同樣值得謹慎的是這個特定框架的新穎性。「AI 腦疲勞」等詞彙以及 AI 引發倦怠的 broader 概念,仍是對話中最近的添加,主要透過產業報導、顧問公司分析以及開發者的第一手經驗普及,而非透過同行評審的臨床研究。底層機制——獎賞預測誤差、變動比率強化與壓力生理學——已確立穩固基礎。它們對提示式 AI 工作流程的特定應用,是對該研究的合理且日益獲得支持的延伸,但仍是一個活躍且持續演進的研究領域,而非完全確立的科學發現。

打破迴圈而不損壞工具

以上並非反對使用 AI 工具的論點,而是主張以更清楚的理解來使用它們——理解為什麼它們如此難以放下。在研究與已察覺自身模式的工程師之間流通的實務建議中,反覆出現幾個基於上述機制的調整。

時間封鎖工作階段是較常被推薦的策略之一。由於變動比率獎賞迴圈特別被設計(無論有意或無意)來抵抗自然停止點,因此施加外部停止點(如計時器或硬性截止時間)能完成獎賞系統無法自行完成的工作。將探索性、開放式提示與專注執行工作分開,是另一個實務區分。開放式「看看會發生什麼」的階段正是多巴胺迴圈運轉最熱烈的時候,將它們視為獨立、有邊界的活動,而非讓它們融入一般工作,有助於控制其拉力。

辨識身體訊號也很重要。心率上升、感覺清醒卻昏沉,或是緊急感與任務實際 stakes 不符,都值得視為資訊而非忽略。並且建立真正的恢復時間——不只是睡眠,而是白天中完全沒有提示的時段——能讓多巴胺訊號有空間回到基準線,而非長期處於活化狀態。這一切都不需要放棄 AI 工具。它需要以對待任何其他已確立行為模式相同的嚴肅態度,來對待 AI 工具所創造的獎賞迴圈。

這對未來的意義

提示—修正迴圈是一個有用的案例研究,說明隨著科技變化不斷重複出現的更廣泛模式:為速度與回應性而打造的工具,往往會與人類獎賞心理學中非常古老且被充分理解的特徵互動,而這些互動方式通常不是設計者明確意圖的。同樣的獎賞預測誤差機制讓吃角子老虎機與社群媒體動態消息如此有效地抓住注意力,如今也出現在人們用來建構軟體與撰寫文字的工具中。這不是使用者的道德失敗,也不一定是工具本身的缺陷。這只是即時、不確定的回饋與一個演化來密切關注這種組合的大腦相遇時自然發生的結果。

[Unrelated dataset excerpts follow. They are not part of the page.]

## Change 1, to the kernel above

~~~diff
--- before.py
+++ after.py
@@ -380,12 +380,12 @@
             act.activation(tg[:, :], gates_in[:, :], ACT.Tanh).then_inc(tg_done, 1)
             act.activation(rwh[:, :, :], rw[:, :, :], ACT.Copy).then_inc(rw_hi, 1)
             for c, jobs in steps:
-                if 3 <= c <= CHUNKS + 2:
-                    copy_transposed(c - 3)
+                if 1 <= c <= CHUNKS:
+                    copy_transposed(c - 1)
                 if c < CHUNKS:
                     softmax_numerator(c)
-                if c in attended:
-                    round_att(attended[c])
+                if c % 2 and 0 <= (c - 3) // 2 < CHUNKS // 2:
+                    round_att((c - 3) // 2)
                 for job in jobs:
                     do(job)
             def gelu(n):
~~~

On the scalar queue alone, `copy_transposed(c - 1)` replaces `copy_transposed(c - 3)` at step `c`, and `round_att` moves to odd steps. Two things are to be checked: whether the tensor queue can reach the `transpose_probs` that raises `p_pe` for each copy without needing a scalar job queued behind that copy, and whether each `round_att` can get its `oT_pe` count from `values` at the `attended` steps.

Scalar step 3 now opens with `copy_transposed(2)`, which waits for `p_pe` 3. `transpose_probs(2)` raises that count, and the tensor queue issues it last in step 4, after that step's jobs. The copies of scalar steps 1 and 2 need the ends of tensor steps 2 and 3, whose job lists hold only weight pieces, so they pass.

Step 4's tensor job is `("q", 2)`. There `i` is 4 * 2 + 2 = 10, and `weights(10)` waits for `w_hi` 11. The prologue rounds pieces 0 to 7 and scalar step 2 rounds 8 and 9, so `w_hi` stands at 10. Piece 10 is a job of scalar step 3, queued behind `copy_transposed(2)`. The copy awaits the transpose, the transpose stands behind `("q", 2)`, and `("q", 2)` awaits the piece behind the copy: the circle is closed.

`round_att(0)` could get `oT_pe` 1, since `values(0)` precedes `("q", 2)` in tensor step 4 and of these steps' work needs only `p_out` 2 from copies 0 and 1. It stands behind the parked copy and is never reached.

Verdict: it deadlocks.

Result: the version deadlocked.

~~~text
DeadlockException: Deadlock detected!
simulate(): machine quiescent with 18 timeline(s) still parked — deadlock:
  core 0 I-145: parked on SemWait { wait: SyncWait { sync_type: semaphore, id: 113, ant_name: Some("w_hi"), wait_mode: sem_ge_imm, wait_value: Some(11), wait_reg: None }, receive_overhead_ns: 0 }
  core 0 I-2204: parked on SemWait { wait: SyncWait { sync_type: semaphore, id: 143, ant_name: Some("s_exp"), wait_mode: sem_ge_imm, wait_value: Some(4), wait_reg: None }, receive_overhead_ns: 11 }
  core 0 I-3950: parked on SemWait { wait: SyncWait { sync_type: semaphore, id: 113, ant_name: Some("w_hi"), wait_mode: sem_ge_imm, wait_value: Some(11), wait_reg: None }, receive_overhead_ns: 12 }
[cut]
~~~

隨著生成式 AI 越來越深植於日常知識工作,理解這個機制的重要性,可能會與理解工具本身同等重要。連結獎賞預測誤差、變動強化與倦怠的研究在基礎上已確立,但在 AI 輔助工作的特定應用上仍相當新穎,可以合理預期,未來幾年將出現更多針對此現象的直接、專門設計的研究。與此同時,最有用的 takeaway 可能很簡單:「再來一個提示」的拉力感覺不是個人弱點。這是對一個真正精心設計的回饋迴圈的可預測反應,而可預測的反應是可以事先規劃的。

下一次你發現自己說「再來一個提示」時,或許值得記住:你不只是在與你的程式碼談判,也在與大腦最古老的獎賞學習系統之一談判。